It has been eleven days since The Mighty post that inspired #CrippingTheMighty. A lot of good has come out of the hashtag. I have been exposed to new activist voices. My post on my initial take on the situation was shared widely on twitter and Facebook. It was even referenced by one of my favourite activist writers s.e. smith (so I had a little fangirl moment).

Ultimately, I think the most positive thing that came out of #CrippingTheMighty was the connections made between activists and the creation of a space (however shortlived) to air our grievances. I continue to believe as I did when I initially wrote about #CrippingTheMighty, that The Mighty is not going to change. In fact my interactions with the hashtag have only reinforced this belief.

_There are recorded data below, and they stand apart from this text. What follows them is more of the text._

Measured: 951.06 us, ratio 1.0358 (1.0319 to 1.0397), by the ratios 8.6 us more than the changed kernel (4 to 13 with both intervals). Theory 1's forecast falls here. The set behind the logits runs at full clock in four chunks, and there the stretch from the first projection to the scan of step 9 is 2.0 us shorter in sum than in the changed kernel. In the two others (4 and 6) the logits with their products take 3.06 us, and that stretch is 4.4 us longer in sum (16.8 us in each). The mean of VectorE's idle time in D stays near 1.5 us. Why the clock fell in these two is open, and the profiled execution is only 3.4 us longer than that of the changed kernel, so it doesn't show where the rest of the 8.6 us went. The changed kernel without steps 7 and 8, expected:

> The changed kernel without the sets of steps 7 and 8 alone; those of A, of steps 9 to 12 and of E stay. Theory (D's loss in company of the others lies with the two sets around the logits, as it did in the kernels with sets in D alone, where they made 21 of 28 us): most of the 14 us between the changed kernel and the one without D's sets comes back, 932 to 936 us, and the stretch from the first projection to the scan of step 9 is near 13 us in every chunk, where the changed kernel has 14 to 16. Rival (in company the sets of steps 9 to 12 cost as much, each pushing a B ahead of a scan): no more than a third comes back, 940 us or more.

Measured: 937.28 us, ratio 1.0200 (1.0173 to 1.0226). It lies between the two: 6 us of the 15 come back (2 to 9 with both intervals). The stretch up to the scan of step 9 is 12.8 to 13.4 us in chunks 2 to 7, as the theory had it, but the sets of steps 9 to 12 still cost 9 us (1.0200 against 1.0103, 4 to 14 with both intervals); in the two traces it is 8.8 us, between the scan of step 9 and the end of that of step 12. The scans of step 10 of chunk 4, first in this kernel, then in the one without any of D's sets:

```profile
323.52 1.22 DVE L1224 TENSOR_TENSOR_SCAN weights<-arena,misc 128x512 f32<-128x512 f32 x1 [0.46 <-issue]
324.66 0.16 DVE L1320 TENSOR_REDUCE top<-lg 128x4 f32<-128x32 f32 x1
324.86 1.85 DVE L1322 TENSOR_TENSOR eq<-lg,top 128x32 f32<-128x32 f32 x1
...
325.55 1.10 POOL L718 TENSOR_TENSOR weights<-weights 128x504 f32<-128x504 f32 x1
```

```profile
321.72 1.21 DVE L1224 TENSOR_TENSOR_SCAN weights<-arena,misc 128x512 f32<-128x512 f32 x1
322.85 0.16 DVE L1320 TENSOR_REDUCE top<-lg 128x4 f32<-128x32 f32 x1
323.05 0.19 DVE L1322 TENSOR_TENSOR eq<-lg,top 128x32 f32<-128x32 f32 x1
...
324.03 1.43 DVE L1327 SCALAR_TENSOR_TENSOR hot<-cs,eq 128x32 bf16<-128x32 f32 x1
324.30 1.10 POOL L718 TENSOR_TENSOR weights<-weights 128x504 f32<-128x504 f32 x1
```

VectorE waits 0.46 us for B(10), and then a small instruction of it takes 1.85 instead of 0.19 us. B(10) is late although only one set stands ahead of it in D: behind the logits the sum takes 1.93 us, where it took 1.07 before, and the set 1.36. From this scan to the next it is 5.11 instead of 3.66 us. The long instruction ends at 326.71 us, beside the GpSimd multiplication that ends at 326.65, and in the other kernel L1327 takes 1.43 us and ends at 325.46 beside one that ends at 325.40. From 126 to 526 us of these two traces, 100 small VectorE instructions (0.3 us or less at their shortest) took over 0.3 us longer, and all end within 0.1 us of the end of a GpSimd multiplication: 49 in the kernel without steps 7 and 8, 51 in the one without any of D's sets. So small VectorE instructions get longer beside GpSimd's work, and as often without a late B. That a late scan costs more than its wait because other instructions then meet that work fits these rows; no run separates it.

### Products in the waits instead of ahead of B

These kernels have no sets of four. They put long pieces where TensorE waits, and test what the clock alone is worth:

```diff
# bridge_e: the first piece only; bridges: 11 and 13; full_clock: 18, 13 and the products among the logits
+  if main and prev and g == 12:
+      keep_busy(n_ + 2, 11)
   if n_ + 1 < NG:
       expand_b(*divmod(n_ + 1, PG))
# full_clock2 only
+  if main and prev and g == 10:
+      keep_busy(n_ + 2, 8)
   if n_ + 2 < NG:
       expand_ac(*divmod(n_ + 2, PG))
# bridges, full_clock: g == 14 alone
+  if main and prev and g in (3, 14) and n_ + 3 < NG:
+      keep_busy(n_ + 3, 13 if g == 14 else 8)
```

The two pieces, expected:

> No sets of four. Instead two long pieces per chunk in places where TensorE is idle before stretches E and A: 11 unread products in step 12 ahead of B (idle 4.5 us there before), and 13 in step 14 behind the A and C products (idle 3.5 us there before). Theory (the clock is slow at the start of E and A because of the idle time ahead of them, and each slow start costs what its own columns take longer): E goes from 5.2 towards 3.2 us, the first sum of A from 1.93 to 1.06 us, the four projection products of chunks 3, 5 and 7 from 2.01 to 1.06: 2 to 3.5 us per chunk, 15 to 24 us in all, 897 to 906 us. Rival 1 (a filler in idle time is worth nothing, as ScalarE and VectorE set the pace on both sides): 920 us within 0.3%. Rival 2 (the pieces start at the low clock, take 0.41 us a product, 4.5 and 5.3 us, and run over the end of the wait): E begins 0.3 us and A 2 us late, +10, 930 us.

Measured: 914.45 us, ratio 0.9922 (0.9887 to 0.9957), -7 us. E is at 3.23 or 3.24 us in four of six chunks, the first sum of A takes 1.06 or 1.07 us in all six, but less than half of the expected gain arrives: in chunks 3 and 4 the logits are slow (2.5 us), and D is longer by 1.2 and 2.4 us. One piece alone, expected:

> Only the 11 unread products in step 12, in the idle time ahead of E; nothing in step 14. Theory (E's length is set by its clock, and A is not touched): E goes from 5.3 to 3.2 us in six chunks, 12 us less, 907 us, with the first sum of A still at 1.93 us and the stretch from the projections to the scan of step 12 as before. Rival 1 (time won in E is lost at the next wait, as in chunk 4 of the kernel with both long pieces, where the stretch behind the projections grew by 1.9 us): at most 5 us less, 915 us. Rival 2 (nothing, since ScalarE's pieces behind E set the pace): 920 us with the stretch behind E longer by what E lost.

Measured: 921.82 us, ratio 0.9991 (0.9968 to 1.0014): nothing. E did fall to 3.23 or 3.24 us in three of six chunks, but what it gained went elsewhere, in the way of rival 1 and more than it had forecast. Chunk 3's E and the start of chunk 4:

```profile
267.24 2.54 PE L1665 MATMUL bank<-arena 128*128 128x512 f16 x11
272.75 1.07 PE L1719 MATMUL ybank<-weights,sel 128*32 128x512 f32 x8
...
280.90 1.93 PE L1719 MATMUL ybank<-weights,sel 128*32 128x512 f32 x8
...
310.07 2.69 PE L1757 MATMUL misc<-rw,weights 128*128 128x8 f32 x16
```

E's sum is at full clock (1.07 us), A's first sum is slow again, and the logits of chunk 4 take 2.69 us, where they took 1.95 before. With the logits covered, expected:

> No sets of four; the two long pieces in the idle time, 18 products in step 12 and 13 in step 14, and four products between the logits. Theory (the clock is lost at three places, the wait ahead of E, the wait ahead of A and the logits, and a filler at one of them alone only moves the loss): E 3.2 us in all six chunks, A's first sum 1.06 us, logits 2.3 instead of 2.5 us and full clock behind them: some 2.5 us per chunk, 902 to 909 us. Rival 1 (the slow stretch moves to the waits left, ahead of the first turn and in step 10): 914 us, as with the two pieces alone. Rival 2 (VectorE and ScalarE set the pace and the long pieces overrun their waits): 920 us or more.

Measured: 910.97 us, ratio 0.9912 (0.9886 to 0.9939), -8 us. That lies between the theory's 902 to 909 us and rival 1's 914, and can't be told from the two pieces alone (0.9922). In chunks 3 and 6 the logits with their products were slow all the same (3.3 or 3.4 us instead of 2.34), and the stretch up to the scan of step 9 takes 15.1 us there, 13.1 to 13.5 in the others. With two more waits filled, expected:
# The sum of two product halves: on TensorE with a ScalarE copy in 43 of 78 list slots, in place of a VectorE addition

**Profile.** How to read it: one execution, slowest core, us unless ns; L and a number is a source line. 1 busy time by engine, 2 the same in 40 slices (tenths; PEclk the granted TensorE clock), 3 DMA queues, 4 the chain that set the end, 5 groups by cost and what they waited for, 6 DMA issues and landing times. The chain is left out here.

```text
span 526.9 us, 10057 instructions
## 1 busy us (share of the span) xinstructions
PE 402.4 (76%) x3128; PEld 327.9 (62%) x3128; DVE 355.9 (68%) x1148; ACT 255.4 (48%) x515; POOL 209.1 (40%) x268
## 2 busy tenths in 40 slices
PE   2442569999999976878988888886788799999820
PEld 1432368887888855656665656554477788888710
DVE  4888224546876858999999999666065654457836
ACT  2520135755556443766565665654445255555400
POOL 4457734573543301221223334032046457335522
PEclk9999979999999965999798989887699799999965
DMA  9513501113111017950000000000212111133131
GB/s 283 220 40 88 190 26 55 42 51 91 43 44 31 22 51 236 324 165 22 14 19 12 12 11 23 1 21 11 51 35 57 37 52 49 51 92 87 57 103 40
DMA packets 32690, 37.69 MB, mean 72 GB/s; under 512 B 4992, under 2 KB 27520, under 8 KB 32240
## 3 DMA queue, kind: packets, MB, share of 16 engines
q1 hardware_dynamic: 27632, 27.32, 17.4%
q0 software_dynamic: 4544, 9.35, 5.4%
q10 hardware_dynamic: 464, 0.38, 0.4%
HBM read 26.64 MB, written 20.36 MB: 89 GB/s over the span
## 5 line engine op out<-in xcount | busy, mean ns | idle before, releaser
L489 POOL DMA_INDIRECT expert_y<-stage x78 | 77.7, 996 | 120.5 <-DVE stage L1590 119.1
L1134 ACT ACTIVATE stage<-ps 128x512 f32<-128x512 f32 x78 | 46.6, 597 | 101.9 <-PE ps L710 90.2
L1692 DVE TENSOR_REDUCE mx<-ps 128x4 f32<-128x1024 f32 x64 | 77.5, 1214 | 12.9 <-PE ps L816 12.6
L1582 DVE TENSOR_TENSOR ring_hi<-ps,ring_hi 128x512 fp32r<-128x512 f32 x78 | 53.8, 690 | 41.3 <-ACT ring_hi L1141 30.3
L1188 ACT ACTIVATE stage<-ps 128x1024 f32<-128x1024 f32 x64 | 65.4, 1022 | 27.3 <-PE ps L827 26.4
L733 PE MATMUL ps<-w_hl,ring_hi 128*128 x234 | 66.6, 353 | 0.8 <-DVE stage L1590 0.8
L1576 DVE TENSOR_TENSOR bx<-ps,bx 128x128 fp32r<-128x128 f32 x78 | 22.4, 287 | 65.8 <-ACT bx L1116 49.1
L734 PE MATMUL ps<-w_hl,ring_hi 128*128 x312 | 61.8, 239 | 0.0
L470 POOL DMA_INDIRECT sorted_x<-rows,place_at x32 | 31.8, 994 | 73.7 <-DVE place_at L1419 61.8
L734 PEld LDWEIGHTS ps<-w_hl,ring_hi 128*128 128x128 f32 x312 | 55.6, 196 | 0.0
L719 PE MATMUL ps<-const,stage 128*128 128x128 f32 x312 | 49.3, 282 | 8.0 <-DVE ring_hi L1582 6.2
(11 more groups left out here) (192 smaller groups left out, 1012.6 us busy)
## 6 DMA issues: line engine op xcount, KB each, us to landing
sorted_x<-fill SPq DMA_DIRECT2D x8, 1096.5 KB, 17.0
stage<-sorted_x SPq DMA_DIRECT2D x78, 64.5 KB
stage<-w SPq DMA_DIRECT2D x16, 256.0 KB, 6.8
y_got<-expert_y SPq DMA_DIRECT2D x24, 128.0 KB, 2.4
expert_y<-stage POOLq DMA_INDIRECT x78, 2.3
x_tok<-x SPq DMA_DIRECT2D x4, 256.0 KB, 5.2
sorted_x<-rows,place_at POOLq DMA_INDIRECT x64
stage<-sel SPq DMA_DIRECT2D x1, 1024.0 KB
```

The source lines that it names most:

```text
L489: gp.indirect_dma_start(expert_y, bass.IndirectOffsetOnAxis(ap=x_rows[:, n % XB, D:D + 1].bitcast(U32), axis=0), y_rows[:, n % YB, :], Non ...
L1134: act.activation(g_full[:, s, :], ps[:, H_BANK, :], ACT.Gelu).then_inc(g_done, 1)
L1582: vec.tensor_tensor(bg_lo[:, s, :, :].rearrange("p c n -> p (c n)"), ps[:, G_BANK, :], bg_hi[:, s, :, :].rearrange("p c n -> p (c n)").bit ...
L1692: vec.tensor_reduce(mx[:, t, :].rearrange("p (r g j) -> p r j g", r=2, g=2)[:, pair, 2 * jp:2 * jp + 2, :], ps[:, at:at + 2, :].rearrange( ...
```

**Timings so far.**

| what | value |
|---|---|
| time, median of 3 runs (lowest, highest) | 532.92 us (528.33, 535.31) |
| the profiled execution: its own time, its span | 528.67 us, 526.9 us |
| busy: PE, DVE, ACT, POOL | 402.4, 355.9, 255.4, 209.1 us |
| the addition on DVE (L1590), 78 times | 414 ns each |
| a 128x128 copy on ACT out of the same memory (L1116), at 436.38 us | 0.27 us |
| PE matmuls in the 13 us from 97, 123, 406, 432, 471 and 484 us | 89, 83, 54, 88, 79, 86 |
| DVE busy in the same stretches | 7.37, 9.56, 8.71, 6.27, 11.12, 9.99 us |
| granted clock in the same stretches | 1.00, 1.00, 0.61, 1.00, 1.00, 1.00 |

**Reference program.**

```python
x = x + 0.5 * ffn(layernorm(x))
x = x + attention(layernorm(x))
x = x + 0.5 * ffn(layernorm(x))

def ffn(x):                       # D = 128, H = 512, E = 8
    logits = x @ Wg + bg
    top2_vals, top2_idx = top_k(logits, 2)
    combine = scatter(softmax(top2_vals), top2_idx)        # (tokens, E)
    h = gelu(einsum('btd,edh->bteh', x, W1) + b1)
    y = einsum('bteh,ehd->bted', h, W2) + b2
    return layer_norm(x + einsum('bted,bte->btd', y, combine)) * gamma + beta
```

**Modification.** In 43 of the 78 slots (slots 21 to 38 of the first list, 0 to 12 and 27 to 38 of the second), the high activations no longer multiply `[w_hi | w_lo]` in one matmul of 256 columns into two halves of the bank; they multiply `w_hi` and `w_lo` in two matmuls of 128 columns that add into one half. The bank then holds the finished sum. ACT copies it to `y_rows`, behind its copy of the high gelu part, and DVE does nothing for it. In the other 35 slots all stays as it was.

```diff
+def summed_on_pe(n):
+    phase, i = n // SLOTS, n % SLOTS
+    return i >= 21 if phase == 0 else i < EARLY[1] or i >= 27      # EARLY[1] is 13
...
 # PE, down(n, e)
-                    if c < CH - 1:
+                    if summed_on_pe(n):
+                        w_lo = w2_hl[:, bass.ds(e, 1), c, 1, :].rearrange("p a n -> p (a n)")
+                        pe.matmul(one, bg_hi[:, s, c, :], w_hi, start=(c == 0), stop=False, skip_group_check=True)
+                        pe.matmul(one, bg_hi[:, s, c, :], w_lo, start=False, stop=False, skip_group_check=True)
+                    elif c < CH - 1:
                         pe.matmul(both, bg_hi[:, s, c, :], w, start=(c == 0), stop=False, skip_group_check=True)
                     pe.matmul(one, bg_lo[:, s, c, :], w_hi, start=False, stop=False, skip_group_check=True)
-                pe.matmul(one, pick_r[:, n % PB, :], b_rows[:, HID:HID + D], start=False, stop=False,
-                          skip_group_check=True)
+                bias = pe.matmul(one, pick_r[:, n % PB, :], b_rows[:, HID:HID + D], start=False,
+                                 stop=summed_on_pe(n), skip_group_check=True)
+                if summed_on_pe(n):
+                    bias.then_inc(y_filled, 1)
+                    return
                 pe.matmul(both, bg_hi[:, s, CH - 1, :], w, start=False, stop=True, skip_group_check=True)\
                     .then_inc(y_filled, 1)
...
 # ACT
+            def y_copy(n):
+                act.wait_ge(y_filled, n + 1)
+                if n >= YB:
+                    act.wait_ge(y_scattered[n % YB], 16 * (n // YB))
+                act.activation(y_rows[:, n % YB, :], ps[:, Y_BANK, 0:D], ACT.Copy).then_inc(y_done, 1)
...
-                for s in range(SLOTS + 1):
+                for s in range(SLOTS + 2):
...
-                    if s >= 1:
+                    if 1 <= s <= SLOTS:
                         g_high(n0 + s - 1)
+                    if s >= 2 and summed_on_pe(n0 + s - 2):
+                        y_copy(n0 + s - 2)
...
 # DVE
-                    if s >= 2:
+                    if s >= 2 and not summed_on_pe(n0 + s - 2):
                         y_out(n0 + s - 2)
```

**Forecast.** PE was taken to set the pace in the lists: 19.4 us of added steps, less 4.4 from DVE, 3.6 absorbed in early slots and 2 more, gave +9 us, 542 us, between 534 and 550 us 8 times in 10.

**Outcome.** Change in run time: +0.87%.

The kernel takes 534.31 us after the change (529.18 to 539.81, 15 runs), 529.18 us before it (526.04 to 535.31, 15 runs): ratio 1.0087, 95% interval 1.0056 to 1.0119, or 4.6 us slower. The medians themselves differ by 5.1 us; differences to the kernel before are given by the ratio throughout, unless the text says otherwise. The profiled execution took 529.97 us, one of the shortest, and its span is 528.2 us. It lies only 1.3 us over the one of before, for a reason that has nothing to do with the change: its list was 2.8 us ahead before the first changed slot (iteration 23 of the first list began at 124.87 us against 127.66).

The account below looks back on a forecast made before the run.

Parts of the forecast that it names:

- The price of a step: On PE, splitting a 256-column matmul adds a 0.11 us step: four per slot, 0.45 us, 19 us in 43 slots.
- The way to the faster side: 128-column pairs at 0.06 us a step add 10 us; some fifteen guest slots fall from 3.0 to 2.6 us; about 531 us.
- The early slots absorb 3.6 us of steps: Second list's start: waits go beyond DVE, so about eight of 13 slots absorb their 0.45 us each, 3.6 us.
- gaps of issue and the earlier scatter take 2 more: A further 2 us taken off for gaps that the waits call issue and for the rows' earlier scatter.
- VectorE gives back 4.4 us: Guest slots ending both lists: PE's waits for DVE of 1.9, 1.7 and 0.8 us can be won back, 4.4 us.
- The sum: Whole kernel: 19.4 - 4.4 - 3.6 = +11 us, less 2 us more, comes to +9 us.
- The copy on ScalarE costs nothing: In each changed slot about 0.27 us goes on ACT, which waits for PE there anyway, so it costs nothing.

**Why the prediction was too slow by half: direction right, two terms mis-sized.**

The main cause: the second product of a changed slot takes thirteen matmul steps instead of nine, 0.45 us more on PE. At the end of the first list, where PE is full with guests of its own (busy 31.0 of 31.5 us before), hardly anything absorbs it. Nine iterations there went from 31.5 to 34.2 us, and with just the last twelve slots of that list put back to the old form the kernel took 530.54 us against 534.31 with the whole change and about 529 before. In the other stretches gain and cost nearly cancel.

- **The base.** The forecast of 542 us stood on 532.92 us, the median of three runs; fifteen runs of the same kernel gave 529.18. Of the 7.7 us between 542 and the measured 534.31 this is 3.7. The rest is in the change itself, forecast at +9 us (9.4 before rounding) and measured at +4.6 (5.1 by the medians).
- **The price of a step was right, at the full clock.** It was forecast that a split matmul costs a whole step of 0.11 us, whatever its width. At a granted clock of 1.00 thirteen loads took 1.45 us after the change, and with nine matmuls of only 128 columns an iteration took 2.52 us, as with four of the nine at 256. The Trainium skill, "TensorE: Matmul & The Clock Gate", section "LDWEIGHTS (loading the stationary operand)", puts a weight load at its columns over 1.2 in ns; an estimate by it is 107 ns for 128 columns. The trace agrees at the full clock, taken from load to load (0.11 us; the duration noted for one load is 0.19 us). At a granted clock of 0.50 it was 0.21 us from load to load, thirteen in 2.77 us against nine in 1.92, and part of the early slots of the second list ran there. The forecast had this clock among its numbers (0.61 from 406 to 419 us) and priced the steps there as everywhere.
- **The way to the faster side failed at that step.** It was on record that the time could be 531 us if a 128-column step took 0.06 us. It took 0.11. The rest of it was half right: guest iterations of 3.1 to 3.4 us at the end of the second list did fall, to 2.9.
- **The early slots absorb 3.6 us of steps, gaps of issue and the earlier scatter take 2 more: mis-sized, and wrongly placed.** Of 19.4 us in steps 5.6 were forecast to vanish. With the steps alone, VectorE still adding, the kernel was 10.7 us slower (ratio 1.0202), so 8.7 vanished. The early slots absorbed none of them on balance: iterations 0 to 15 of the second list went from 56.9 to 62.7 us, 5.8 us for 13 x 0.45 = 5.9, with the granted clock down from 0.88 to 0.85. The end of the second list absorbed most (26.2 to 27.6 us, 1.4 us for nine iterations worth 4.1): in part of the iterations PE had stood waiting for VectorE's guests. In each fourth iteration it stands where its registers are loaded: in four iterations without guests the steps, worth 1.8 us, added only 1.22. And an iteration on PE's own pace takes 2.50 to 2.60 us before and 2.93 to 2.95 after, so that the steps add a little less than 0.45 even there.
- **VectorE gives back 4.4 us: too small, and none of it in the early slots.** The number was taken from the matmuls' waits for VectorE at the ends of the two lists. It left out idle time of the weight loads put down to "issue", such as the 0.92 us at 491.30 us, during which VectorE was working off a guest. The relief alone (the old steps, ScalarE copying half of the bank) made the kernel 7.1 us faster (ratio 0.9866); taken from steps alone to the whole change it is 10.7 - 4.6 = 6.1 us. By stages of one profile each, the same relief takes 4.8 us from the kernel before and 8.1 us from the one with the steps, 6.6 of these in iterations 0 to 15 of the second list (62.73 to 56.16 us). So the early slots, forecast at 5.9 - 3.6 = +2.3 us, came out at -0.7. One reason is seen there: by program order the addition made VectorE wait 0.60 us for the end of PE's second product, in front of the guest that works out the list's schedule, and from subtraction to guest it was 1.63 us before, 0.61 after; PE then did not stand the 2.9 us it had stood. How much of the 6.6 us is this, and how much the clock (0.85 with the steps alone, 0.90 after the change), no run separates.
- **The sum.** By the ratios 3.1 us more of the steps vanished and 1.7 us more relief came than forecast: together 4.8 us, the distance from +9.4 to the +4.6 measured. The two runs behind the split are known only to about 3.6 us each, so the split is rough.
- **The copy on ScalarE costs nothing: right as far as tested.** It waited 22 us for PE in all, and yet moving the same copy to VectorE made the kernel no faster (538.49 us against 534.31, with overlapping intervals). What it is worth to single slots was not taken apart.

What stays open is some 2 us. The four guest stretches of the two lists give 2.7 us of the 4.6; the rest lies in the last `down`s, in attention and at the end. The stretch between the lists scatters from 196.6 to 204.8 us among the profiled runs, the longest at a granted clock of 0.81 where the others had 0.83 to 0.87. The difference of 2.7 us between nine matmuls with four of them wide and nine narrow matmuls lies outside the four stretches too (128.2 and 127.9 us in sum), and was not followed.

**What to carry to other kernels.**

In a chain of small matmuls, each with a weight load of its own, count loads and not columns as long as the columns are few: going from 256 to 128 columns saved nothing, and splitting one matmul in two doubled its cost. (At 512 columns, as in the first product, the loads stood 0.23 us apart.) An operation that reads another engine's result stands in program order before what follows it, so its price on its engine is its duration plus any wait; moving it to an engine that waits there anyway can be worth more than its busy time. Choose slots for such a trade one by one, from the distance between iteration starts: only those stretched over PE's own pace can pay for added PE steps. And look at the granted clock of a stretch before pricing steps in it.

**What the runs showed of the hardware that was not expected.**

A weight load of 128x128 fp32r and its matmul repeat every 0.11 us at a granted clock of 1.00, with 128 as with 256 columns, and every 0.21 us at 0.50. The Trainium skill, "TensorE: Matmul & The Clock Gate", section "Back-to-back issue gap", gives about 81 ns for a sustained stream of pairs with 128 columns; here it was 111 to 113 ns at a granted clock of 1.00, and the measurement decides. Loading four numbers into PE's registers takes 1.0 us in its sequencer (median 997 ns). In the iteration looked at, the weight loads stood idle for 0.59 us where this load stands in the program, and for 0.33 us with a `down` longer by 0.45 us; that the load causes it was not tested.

If you go through the hashtag, you will find that The Mighty never interacts with disabled activists in any real public way, beyond systematically following every person who participated in #CrippingTheMighty on twitter.

Though they did publicly apologize for the particular offending post (a bingo game mocking autism meltdowns), they fail to understand how that post was not the only problem but rather just the tipping point. They did pay lip service to the fact that there has been push-back about their content from the disability community. In a later post they asked us to be part of a “conversation“. This conversation they propose is simply writing to their general feedback e-mail. I have no faith that they will listen to any of the people who in good faith wrote to them with honest feedback about necessary changes. The conversation The Mighty is willing to have is private where they can control the outcome. There is no accountability about what feedback they receive and why they did or more likely did not choose to act on it.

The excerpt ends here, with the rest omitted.